Alys Sánchez

Personal information
- Nickname: La China
- Born: 3 September 1986 (age 40) Venezuela
- Weight: Super bantamweight; Featherweight;

Boxing career

Boxing record
- Total fights: 25
- Wins: 17
- Win by KO: 6
- Losses: 7
- Draws: 1

= Alys Sánchez =

Venezuelan boxer (born 1986)

Alys Sánchez (born 3 September 1986) is a Venezuelan professional boxer. She held the WBA female super bantamweight title in 2017 and the interim version from 2012 to 2014.

==Early life==
Alys Sánchez was born on 3 September 1986.

==Professional career==
Based in Panama, Sánchez made her professional debut on 30 September 2006.

On 30 March 2012, she defeated Paulina Cardona to capture her first championship, the vacant WBA Fedalatin female featherweight title. On 28 April, she made her first defense in her native Venezuela, defeating Diana Garcia via technical decision. On 8 December, she defeated Maria Elena Villalobos to capture the WBA female interim super bantamweight title in Jamaica. On 14 May 2014, she was defeated by Jackie Nava in Tijuana, losing her title via knockout at 46 seconds in the seventh round.

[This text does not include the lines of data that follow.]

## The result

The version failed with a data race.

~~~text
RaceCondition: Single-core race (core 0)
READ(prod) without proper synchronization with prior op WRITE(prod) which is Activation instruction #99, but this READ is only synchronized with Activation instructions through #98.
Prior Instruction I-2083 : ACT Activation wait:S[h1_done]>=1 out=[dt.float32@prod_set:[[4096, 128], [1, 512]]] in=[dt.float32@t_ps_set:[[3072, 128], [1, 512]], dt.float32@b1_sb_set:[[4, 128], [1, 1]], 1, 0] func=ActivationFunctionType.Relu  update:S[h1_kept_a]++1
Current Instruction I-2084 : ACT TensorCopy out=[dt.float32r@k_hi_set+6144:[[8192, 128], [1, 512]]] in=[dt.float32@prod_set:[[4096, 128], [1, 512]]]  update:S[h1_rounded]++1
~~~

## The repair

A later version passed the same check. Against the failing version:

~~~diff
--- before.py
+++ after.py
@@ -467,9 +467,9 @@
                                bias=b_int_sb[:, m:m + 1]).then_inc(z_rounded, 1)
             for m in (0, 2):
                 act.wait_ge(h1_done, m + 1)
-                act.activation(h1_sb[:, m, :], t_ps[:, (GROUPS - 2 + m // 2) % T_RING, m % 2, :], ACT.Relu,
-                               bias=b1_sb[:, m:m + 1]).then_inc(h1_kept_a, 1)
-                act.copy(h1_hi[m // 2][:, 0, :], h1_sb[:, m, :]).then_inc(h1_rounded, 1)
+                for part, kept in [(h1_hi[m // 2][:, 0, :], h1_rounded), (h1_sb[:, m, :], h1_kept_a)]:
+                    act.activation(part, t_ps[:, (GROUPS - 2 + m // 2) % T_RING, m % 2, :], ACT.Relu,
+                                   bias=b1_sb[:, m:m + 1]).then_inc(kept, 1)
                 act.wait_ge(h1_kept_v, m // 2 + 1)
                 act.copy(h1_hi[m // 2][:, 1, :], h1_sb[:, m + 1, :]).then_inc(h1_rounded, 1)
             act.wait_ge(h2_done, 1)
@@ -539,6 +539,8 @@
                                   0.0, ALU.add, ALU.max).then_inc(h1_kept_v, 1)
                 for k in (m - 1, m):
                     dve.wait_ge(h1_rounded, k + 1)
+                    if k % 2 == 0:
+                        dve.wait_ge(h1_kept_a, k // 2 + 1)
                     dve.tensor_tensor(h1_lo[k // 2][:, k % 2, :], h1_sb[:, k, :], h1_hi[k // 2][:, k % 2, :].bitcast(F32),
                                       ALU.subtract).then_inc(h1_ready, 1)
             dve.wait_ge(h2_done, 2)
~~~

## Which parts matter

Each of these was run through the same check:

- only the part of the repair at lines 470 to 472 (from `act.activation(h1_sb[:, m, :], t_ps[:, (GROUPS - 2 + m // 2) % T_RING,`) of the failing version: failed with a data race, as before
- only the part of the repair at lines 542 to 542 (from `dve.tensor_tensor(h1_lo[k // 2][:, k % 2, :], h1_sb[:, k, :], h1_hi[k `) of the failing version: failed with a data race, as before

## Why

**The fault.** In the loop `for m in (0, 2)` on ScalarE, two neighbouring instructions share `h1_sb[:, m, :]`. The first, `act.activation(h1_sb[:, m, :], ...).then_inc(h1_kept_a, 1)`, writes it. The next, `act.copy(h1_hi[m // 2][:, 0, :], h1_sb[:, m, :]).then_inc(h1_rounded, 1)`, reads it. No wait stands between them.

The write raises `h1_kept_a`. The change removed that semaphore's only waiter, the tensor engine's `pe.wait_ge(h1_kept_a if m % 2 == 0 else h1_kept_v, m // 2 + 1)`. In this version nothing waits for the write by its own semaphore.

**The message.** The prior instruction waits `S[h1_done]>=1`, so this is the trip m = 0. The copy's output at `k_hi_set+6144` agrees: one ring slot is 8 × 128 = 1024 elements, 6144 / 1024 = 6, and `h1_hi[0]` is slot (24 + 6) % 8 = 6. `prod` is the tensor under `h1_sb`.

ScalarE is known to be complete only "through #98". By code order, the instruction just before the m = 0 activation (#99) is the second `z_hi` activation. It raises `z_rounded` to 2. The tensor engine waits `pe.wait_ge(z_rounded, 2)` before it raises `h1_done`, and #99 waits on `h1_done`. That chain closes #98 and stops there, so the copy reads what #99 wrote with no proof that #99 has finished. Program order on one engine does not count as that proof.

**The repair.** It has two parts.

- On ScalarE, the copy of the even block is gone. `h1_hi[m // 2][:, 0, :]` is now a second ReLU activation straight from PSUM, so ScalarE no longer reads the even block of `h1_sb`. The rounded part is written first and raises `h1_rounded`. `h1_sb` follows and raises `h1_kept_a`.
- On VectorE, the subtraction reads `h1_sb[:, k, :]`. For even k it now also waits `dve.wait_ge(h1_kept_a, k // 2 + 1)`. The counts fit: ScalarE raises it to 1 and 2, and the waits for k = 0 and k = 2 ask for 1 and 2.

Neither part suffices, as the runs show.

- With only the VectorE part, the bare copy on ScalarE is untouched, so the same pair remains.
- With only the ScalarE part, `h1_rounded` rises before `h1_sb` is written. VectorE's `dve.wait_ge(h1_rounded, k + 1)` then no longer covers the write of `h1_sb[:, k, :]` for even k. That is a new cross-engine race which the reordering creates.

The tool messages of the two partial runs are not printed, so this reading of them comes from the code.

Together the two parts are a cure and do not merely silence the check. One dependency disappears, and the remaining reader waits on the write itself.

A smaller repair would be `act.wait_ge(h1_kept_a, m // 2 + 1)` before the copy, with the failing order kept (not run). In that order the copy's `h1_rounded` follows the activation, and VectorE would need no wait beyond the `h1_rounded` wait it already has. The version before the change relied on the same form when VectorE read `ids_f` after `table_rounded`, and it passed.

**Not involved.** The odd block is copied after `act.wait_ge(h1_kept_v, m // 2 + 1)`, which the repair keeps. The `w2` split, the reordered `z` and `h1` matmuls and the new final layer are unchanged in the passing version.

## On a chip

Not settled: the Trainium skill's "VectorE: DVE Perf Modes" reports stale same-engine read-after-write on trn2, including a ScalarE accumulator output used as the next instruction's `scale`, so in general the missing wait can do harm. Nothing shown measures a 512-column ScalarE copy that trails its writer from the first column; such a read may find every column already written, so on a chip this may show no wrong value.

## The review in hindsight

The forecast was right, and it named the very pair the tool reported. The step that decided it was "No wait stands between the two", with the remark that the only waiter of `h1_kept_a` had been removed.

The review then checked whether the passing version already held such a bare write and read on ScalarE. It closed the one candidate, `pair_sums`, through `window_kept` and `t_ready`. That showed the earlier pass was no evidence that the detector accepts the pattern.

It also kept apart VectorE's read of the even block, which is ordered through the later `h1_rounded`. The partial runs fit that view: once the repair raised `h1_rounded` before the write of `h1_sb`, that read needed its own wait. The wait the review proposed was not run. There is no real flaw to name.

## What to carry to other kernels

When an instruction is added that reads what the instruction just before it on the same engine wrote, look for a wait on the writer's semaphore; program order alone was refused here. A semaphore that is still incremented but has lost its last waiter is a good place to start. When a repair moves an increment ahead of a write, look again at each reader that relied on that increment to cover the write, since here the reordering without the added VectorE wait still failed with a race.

On 16 February 2015, Sánchez was defeated by WBA female interim super bantamweight champion Liliana Palmera. On 5 August 2017, the pair fought in a rematch, with Palmera now owning the full WBA female super bantamweight title. Sánchez emerged victorious, defeating Palmera via split decision. Sánchez lost the title in an immediate rematch on 18 November.